▸ **Requirement**
Look through the records and copy every line in which "sqrt" appears.

Stored entries:

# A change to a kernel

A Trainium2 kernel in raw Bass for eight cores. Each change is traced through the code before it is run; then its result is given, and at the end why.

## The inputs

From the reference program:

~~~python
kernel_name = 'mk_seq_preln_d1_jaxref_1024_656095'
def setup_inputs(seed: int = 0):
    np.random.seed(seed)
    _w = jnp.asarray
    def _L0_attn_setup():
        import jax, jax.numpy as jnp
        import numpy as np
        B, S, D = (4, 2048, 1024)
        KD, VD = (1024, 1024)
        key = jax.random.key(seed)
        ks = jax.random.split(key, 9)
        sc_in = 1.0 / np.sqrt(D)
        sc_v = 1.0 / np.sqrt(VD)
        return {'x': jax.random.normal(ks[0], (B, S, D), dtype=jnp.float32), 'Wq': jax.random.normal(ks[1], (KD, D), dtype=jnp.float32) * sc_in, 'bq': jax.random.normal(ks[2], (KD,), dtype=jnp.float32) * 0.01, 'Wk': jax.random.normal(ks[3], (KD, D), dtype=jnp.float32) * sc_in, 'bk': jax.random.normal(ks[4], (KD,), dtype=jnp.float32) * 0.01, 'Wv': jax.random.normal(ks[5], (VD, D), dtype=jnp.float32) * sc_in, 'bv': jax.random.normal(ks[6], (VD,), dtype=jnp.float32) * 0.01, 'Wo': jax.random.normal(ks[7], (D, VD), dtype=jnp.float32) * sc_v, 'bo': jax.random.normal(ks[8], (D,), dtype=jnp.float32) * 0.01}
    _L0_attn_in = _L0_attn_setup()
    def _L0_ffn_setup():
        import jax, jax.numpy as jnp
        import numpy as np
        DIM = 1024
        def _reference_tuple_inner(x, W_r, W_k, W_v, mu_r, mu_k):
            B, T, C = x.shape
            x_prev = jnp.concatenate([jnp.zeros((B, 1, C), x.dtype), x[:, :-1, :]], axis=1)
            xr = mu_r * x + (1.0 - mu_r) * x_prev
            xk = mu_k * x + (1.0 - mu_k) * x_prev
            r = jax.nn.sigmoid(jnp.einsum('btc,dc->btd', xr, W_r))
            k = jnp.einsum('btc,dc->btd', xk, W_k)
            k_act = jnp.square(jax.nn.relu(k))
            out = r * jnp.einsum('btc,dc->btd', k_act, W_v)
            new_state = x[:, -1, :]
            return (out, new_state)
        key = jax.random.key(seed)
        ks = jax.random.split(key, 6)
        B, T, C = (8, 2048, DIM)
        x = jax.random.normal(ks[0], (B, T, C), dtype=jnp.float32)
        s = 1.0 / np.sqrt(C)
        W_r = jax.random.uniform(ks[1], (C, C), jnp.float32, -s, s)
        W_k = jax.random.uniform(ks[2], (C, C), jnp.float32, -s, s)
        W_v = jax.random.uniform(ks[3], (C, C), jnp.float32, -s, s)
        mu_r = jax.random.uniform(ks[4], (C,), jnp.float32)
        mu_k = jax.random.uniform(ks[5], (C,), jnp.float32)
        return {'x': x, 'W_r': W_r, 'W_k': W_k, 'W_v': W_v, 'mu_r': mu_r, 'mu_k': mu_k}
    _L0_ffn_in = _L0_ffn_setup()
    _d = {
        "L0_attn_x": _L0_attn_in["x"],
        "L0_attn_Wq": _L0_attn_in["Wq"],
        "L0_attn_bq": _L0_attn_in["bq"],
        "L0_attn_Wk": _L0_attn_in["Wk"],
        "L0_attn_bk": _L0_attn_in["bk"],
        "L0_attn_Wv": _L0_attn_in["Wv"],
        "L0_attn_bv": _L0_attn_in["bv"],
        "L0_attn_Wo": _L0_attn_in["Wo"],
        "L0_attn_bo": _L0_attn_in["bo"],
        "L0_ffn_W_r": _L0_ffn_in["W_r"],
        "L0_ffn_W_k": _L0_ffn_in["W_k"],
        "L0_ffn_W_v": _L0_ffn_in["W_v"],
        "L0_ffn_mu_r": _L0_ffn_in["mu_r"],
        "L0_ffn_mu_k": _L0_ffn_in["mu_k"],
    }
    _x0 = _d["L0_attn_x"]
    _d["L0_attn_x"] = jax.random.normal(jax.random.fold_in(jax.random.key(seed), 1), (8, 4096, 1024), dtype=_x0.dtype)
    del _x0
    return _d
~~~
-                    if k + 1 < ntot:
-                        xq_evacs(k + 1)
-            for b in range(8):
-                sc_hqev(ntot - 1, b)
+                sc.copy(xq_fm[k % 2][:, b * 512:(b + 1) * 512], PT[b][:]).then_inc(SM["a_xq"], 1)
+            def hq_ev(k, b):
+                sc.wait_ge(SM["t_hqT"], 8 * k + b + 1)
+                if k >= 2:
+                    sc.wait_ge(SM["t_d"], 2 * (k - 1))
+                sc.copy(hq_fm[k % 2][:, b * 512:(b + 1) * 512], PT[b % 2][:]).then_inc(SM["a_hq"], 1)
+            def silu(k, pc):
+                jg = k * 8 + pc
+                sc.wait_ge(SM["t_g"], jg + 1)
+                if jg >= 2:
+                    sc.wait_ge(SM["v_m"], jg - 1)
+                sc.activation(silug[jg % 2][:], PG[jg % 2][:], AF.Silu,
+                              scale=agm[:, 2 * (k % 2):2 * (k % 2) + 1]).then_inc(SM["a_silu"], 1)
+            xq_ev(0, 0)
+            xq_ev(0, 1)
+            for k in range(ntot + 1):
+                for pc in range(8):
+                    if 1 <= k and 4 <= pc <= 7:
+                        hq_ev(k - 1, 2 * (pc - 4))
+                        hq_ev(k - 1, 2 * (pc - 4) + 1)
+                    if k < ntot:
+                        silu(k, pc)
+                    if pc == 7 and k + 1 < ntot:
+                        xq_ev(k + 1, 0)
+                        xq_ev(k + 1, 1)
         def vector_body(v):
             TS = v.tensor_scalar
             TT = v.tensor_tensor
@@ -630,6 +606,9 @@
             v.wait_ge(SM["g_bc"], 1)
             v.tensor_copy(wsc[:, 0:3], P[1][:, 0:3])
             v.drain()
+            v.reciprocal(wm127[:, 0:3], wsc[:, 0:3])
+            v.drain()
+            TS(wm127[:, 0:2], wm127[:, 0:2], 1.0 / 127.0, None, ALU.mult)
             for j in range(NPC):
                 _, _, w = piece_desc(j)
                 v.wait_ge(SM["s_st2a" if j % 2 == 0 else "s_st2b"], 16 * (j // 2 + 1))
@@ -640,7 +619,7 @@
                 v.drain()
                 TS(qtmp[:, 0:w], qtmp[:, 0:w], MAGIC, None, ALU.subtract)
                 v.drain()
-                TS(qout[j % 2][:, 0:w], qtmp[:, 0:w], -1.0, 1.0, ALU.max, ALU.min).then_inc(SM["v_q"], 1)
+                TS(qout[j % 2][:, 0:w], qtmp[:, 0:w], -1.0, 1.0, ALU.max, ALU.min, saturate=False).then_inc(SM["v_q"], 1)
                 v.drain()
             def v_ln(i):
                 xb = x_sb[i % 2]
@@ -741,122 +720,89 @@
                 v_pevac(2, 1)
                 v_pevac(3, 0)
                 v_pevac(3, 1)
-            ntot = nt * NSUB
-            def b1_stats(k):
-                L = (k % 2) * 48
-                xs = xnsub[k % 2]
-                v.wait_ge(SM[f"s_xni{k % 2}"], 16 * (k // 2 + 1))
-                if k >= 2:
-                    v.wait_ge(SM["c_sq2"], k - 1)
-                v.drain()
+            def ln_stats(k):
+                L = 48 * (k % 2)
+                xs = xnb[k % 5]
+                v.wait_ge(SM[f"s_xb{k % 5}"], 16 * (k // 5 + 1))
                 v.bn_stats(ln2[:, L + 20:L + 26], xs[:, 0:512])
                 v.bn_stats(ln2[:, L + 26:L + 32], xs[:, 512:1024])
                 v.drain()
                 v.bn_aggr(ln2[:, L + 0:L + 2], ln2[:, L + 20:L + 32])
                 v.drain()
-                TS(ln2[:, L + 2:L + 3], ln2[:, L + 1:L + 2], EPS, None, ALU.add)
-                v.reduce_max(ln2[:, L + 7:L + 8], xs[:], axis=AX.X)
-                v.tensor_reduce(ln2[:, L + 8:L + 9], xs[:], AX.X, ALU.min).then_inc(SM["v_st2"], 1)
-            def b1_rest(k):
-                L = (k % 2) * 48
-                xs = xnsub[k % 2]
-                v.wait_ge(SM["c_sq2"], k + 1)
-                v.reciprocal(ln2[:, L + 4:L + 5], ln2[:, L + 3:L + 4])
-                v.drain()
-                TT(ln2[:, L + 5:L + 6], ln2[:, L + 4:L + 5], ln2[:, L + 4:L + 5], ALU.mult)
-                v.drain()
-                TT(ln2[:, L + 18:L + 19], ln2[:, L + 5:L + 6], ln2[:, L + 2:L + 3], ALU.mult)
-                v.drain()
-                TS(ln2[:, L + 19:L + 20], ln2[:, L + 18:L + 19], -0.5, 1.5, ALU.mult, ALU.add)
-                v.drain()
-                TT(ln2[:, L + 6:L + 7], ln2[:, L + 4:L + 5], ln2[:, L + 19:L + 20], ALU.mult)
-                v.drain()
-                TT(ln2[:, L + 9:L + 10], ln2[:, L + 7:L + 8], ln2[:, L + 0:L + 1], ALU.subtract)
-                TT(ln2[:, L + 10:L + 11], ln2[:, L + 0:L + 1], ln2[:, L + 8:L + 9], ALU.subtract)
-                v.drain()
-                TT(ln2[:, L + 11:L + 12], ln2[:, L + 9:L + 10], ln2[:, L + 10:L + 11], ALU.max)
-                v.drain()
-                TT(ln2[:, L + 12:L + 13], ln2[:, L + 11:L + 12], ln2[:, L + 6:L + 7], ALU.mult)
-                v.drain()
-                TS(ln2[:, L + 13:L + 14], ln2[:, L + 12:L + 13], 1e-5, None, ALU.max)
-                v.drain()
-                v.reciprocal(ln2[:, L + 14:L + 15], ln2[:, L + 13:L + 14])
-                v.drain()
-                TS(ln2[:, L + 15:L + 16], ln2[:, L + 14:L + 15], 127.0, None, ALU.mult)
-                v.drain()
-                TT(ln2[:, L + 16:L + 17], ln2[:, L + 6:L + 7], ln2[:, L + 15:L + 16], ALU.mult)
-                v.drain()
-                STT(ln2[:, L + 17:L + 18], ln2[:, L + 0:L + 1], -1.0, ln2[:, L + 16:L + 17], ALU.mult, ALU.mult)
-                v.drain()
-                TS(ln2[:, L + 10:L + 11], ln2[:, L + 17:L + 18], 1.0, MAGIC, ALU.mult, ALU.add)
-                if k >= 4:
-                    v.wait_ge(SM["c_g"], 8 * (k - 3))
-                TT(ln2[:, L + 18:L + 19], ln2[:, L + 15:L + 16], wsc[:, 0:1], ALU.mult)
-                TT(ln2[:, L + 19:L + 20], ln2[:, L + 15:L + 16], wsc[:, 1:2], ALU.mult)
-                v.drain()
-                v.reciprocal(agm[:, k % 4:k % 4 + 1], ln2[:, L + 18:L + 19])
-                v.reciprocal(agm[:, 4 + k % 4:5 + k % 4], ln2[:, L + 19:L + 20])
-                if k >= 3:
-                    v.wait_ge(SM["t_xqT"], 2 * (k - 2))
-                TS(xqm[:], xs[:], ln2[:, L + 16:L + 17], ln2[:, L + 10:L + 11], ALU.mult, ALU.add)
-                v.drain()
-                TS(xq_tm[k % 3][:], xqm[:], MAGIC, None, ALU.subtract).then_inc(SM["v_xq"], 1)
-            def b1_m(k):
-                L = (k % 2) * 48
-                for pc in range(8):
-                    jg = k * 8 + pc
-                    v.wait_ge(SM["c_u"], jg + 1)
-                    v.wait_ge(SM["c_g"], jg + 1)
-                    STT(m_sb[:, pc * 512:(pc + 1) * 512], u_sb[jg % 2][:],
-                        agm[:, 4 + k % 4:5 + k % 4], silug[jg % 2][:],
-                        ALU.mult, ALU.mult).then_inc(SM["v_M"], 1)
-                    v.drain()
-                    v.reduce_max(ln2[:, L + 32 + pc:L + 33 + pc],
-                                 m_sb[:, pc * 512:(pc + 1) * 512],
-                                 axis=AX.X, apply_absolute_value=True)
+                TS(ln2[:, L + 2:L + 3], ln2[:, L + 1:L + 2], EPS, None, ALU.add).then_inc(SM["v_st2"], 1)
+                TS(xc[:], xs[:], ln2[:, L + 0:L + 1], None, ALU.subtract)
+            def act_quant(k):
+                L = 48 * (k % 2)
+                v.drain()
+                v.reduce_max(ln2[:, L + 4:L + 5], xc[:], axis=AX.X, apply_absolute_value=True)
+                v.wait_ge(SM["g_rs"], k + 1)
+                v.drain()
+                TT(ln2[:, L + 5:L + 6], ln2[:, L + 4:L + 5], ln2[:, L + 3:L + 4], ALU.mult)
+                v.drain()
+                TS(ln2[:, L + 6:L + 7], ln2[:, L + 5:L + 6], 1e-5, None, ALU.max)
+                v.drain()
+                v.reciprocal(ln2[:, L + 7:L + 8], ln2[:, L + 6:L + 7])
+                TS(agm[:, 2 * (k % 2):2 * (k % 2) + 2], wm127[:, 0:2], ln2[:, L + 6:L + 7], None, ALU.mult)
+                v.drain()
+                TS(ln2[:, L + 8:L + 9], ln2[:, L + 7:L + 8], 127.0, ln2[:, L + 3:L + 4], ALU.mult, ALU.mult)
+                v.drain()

▸ **Solution**
        sc_in = 1.0 / np.sqrt(D)
        sc_v = 1.0 / np.sqrt(VD)
        s = 1.0 / np.sqrt(C)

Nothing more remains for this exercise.